Fitness training has traditionally emphasized aerobic exercise such as running and cycling. More recently, the importance of strength training for both younger and older populations has received increased attention, and a growing number of children and adolescents are experiencing the benefits of strength training. Contrary to the traditional belief that strength training is dangerous for children or that it could lead to bone plate disturbances, the American College of Sports Medicine (ACSM) contends that strength training can be a safe and effective activity for this age group, provided that the program is properly designed and competently supervised.

The 2000-2001 Committee on Sports Medicine & Fitness from the American Academy of Pediatrics recommend the following:

  1. Strength training programs for preadolescents and adolescents can be safe and effective if proper resistance training techniques and safety precautions are followed.
  2. Preadolescents and adolescents should avoid competitive weight lifting, power lifting, body building, and maximal lifts until they reach physical and skeletal maturity.
  3. When pediatricians are asked to recommend or evaluate strength training programs for children and adolescents, the following issues should be considered:
    1. Before beginning a formal strength training program, a medical evaluation should be performed by a pediatrician. If indicated, a referral may be made to a sports medicine physician who is familiar with various strength training methods as well as risks and benefits in preadolescents and adolescents.
    2. Aerobic conditioning should be coupled with resistance training if general health benefits are the goal.
    3. Strength training programs should include a warm-up and cool-down component.
    4. Specific strength training exercises should be learned initially with no load (resistance).
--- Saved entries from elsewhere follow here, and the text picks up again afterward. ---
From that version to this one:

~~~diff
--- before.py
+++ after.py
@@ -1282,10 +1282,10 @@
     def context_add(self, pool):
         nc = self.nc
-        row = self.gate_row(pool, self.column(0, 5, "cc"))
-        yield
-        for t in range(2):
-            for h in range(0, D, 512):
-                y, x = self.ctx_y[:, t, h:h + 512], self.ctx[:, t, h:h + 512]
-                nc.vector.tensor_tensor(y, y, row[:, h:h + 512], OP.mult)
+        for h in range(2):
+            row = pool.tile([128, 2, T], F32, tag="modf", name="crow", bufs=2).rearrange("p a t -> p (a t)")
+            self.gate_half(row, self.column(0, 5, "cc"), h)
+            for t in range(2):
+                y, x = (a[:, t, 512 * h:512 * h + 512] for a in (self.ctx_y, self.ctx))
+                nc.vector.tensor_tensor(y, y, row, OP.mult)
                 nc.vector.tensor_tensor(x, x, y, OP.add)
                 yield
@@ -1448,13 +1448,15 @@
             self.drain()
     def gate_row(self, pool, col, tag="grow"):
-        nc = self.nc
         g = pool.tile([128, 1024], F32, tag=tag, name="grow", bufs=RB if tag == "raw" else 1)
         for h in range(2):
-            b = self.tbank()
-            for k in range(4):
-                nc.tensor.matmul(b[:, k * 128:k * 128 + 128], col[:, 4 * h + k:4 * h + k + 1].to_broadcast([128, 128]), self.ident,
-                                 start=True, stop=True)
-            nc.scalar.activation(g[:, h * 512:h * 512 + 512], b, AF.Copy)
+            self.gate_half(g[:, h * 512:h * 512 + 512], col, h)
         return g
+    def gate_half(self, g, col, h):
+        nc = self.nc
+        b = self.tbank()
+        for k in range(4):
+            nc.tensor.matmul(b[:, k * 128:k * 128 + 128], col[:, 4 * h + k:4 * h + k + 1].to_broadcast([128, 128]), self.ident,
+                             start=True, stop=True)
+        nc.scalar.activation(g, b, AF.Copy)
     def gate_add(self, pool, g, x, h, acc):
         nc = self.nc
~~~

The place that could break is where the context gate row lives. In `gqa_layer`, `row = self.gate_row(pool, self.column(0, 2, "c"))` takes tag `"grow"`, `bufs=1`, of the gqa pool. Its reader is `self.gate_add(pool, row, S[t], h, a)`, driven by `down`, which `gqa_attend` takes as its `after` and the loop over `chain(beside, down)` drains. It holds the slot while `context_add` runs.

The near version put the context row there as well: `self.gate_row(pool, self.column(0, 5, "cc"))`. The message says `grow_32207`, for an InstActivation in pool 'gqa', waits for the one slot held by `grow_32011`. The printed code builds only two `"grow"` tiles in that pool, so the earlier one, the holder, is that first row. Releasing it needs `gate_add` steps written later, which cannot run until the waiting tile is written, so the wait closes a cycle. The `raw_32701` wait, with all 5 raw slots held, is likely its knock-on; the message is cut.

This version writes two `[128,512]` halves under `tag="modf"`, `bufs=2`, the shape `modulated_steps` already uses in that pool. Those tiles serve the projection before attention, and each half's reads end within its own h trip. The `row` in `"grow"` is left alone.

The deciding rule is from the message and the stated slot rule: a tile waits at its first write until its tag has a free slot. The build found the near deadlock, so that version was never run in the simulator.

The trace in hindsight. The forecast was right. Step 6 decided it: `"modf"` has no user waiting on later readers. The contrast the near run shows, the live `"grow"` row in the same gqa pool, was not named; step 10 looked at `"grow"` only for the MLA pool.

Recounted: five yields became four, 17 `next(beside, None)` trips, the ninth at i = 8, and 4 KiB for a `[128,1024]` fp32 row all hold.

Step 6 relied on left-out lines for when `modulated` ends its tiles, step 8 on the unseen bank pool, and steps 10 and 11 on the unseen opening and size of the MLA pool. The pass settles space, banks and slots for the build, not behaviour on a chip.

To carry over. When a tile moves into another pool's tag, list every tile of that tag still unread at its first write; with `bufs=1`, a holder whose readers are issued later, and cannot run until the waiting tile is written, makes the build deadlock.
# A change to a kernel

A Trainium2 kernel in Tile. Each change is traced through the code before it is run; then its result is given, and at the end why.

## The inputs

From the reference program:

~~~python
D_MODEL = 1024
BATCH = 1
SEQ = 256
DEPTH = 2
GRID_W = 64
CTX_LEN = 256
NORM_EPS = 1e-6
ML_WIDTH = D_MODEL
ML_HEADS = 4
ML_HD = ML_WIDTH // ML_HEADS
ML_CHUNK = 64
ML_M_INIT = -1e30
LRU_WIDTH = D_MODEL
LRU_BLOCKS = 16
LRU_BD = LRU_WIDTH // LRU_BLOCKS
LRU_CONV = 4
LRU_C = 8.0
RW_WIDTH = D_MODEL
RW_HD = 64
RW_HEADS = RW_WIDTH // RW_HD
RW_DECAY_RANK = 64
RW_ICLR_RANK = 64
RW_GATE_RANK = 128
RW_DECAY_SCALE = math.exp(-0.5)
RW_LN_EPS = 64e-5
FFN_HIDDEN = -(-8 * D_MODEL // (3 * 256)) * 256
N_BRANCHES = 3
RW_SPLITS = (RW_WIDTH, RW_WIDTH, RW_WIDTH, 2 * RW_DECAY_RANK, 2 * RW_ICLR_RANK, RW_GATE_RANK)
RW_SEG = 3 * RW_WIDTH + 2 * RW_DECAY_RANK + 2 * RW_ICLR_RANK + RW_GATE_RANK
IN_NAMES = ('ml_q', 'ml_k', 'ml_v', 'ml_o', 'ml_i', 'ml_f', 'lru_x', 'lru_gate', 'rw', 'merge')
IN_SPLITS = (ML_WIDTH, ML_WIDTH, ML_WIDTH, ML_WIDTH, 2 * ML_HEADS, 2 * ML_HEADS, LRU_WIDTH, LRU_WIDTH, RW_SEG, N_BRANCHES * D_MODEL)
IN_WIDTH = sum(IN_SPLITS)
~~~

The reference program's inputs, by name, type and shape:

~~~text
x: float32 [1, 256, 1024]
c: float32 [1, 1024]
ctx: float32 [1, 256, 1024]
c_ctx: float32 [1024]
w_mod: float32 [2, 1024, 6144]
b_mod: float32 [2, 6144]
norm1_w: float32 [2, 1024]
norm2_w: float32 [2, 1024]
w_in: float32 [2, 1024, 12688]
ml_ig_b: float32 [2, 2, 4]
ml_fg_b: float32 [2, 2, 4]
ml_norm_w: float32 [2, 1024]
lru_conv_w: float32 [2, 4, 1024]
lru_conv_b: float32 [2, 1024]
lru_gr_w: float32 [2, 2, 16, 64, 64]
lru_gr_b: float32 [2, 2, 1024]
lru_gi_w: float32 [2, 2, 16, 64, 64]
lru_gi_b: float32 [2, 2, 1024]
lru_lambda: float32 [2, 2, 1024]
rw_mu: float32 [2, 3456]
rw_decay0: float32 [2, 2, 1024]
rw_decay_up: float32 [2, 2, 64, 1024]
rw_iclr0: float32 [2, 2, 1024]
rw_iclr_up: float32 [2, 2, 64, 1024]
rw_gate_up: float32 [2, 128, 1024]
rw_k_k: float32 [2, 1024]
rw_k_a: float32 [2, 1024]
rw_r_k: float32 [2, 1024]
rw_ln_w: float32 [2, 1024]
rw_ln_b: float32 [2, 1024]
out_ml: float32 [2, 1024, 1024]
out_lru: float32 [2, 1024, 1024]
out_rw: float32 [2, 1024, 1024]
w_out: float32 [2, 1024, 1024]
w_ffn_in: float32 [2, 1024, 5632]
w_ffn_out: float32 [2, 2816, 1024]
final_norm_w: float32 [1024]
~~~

Once the exercise skill has been mastered, incremental loads can be added.
    5. Progressive resistance exercise requires successful completion of 8 to 15 repetitions in good form before increasing weight or resistance.
    6. A general strengthening program should address all major muscle groups and exercise through the complete range of motion.
    7. Any sign of injury or illness from strength training should be evaluated before continuing the exercise in question.
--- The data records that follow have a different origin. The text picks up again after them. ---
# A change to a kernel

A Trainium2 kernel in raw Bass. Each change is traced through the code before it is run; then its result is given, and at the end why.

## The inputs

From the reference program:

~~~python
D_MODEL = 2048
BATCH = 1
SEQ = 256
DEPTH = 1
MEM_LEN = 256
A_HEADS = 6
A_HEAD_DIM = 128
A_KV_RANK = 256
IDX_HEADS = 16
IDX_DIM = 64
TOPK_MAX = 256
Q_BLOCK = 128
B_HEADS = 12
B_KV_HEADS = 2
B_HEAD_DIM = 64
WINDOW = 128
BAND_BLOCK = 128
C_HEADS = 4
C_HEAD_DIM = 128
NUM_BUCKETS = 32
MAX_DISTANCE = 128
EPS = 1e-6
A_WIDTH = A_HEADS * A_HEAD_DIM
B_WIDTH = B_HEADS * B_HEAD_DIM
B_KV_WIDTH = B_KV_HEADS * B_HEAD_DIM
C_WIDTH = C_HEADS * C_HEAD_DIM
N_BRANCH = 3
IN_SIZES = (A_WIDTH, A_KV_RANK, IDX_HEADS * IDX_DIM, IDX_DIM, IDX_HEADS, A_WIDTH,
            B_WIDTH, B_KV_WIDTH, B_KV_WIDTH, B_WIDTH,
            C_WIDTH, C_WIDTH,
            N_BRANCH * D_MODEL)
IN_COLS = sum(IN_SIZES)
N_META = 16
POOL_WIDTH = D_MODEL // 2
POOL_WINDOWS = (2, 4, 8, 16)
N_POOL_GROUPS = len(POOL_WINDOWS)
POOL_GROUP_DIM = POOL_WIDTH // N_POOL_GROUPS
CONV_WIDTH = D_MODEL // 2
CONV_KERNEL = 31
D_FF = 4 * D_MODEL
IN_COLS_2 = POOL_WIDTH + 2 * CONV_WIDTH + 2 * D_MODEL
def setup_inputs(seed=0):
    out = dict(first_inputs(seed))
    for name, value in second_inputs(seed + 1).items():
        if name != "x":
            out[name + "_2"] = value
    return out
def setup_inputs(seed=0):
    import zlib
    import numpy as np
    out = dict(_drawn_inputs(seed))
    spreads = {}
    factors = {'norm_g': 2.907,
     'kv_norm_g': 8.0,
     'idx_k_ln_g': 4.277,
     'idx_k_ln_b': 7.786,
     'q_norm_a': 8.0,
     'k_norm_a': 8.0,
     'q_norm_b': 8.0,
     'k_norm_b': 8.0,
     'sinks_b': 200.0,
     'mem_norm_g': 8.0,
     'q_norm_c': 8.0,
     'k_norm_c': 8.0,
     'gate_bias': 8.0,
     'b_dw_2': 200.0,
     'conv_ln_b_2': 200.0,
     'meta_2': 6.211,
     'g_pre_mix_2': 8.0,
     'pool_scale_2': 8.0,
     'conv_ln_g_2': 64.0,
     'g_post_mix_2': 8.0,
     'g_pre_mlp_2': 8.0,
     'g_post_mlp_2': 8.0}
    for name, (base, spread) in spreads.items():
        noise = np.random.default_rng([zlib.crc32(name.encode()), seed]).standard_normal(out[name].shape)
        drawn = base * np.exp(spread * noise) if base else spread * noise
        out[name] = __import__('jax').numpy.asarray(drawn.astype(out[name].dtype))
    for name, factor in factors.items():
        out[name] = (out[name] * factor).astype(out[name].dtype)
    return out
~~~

It must be emphasized, however, that strength training is a specialized form of physical conditioning distinct from the competitive sports of weightlifting and powerlifting, in which individuals attempt to lift maximal amounts of weight in competition. Strength training refers to a systematic program of exercises designed to increase an individual's ability to exert or resist force.
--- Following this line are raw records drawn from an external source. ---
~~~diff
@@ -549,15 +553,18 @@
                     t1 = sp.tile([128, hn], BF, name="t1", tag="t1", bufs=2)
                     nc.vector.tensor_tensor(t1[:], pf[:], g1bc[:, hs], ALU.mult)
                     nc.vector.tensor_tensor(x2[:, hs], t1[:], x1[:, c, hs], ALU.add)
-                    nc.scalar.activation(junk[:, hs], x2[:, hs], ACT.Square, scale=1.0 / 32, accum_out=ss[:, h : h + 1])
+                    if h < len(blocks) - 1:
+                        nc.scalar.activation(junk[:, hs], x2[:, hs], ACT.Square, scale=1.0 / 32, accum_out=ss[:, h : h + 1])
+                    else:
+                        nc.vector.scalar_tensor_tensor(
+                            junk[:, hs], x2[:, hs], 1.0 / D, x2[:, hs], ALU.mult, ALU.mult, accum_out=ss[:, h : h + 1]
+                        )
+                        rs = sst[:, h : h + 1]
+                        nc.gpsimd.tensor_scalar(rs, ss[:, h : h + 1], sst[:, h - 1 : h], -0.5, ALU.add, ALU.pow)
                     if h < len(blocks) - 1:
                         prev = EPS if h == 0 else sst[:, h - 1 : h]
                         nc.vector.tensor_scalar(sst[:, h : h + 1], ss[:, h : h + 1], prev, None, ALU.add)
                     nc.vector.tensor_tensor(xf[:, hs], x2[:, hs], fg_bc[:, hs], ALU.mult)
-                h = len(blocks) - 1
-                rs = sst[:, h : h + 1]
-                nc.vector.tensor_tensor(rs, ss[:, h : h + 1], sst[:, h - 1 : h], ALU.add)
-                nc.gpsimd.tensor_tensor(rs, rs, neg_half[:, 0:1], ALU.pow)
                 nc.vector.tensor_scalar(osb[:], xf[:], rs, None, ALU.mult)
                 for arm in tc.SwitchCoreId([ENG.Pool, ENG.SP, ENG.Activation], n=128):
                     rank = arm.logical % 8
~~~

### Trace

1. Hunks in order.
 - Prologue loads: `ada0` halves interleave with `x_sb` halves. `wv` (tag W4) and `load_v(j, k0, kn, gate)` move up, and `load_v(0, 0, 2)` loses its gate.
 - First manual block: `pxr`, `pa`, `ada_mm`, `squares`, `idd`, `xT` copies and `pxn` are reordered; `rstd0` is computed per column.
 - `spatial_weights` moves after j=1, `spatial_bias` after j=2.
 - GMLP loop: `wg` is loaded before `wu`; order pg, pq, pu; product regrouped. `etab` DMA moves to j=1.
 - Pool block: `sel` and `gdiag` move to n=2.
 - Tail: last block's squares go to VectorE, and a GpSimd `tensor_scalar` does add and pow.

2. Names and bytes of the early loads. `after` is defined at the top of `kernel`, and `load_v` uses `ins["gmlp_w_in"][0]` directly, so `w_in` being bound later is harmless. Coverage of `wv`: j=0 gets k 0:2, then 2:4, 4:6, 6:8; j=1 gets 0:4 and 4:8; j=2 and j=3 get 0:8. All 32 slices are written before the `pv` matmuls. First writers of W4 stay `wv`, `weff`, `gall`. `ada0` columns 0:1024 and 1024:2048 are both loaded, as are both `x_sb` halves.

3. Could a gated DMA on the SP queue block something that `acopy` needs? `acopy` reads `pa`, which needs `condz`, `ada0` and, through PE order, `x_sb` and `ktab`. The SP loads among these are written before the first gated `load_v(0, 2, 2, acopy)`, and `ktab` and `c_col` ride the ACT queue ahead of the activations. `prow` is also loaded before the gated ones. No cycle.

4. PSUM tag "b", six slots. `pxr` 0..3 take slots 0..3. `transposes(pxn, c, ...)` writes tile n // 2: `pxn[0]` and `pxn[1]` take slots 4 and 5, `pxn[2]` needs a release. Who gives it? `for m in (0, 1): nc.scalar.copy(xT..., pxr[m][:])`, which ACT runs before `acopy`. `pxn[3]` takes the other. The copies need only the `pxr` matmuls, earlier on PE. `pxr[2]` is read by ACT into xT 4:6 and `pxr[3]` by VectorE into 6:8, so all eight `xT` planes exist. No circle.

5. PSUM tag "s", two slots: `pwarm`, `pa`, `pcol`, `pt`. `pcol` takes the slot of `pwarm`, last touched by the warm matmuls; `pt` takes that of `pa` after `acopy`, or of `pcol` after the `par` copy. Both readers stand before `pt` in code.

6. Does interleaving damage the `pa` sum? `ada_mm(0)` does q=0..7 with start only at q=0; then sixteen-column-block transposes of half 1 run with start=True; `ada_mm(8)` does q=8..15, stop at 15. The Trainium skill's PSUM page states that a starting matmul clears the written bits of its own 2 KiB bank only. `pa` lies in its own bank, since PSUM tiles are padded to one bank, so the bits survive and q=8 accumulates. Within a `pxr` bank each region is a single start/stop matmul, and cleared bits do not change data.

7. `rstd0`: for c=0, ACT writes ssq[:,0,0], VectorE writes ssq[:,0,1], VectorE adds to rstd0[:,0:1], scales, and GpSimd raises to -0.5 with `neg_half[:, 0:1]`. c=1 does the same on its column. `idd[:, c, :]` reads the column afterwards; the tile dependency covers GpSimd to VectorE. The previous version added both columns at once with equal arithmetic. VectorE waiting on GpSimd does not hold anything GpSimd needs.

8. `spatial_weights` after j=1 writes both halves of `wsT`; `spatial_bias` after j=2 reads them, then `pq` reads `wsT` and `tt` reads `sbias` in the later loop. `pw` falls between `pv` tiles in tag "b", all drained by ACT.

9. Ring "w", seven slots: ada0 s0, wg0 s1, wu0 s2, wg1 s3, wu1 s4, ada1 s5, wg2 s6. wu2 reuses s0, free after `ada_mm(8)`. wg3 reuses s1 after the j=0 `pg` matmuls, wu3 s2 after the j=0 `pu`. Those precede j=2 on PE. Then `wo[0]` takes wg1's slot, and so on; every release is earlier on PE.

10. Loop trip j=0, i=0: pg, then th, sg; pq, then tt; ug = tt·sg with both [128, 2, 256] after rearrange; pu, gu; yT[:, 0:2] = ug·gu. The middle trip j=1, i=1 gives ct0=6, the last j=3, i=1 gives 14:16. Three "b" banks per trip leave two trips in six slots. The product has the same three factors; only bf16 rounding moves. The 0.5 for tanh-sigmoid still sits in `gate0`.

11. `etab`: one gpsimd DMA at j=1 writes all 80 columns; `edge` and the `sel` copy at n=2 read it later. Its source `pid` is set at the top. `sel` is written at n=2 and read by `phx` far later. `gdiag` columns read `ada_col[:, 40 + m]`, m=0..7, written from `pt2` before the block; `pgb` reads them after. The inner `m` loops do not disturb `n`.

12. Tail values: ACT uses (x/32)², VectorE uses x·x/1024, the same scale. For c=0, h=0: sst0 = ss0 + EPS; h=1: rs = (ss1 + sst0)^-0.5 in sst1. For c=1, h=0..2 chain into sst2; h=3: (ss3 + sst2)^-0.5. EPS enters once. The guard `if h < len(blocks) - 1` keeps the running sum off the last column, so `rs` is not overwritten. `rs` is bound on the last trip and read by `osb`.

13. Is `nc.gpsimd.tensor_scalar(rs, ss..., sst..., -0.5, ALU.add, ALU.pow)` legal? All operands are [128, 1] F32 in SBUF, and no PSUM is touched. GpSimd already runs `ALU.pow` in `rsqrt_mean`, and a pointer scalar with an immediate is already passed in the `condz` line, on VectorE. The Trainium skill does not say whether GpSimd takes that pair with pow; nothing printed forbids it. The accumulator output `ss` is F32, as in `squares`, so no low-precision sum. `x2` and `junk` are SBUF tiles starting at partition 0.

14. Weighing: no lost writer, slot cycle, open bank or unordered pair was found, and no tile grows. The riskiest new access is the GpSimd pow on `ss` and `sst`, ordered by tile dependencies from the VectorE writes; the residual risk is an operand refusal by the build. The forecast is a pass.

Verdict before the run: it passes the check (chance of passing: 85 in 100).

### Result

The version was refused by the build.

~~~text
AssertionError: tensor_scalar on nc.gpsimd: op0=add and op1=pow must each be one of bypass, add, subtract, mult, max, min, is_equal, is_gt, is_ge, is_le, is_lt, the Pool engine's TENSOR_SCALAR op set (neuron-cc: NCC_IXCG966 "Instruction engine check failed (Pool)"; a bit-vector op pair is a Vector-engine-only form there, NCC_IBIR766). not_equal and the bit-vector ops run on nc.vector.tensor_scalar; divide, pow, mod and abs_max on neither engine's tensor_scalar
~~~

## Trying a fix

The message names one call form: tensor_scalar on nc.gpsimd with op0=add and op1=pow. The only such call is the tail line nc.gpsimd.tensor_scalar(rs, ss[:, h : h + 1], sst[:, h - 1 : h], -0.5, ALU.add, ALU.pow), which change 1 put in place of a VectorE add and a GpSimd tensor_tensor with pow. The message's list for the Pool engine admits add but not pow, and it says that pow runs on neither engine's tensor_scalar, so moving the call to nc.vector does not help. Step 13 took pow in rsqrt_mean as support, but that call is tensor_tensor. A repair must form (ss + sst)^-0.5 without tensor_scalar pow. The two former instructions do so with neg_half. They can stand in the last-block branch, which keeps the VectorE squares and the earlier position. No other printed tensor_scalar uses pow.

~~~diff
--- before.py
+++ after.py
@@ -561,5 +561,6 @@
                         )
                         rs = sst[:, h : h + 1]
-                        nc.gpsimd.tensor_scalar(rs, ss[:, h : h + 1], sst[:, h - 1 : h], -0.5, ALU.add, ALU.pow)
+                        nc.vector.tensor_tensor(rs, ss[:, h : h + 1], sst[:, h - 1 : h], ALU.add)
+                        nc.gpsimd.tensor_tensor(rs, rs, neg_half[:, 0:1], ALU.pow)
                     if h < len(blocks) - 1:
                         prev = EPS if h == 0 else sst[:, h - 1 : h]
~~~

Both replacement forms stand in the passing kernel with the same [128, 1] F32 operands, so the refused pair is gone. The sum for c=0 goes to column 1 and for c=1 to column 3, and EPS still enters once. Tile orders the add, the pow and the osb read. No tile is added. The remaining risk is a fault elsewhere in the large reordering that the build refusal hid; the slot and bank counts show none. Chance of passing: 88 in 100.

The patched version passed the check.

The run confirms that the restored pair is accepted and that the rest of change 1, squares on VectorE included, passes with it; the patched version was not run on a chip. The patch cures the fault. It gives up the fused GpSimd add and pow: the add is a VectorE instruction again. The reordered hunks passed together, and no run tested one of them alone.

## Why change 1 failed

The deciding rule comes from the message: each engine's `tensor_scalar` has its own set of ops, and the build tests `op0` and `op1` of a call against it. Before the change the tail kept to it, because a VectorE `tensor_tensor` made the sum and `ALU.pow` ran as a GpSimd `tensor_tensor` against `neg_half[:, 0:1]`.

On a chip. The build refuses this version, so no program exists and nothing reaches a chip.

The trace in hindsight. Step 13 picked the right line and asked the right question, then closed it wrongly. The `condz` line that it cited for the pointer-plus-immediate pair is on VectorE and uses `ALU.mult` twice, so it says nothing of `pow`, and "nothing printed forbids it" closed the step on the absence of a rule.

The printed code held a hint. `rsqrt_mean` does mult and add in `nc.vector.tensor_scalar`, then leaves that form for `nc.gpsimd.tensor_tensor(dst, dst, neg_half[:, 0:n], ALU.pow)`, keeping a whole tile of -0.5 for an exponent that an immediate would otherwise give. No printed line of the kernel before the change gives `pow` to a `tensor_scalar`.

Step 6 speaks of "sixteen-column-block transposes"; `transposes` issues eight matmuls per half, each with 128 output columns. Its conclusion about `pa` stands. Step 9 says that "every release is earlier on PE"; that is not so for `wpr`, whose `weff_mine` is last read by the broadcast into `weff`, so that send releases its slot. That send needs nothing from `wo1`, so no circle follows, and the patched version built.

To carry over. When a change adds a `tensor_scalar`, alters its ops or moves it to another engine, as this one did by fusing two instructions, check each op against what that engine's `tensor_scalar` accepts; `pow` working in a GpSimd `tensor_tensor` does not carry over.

Children and adolescents can participate in strength training pro-grams provided that they have the emotional maturity to accept and follow directions. Many seven and eight year-old boys and girls have benefitted from strength training, and there is no reason why younger children could not participate in strength-related activities, such as push-ups and sit-ups, if they can safely perform the exercises and follow instructions. Generally speaking, if children are ready for participation in organized sports or activities - such as Little League baseball, soccer, or gymnastics - then they are ready for some type of strength training.

A variety of training programs and many types of equipment - from rubber tubing to weight machines designed for children - have proven to be safe and effective. Although there are no scientific reports that define the optimal combinations of sets and repetitions for children and adolescents, one to three sets of six to fifteen repetitions performed two to three times per week on nonconsecutive days have been found to be reasonable. Beginning with one set of several upper and lower body exercises that focus on the major muscle groups will allow room for progress to be made. The program can be made more challenging by gradually increasing the weight or the number of sets and repetitions. Strength training with maximal weights is not recommended because of the potential for possible injuries related to the long bones, growth plates, and back. It must be underscored that the overriding emphasis should be on proper technique and safety - not on how much weight can be lifted.

In 1985 the NSCA (National Strength and Conditioning Association) published guidelines of prepubescent strength training. Those guidelines are as follows:

Strength training can begin at any age. But certain factors should come into consideration. The child should have apreparticipatory medical examination. He/she should be emotionally mature enough to follow directions. No child should be left unsupervised when lifting weights.

The strength training program should include a variety of different physical activities in addition to strength training. It is recommended that 50 to 80% of the prepubescent athletes program should include a variety of different activities, to enhance their abilities and keep them interested.

When introducing a child to a strength training exercises with free weights, and on machines, no resistance (weight) should be used initially. When the child has mastered the exercise then weight can be added. Utilizing exercises that use body weight as resistance i.e. chin-ups, dips, and sit-ups, are excellent for prepubescents as well as adults.

A prepubescent's training program should consist of high repetitions and low weight. The NSCA recommends six to 15 repetitions per set. One repetition maximum should never be attempted.

The training program could be performed three times a week, with a day of rest in between. in a 60 minute session the workout should consist of: warm-up, 20-30 minutes of weight training, 30-40 minutes of games (soccer, basketball etc...) and a cool- down.

(Always consult your doctor before beginning any new exercise program.)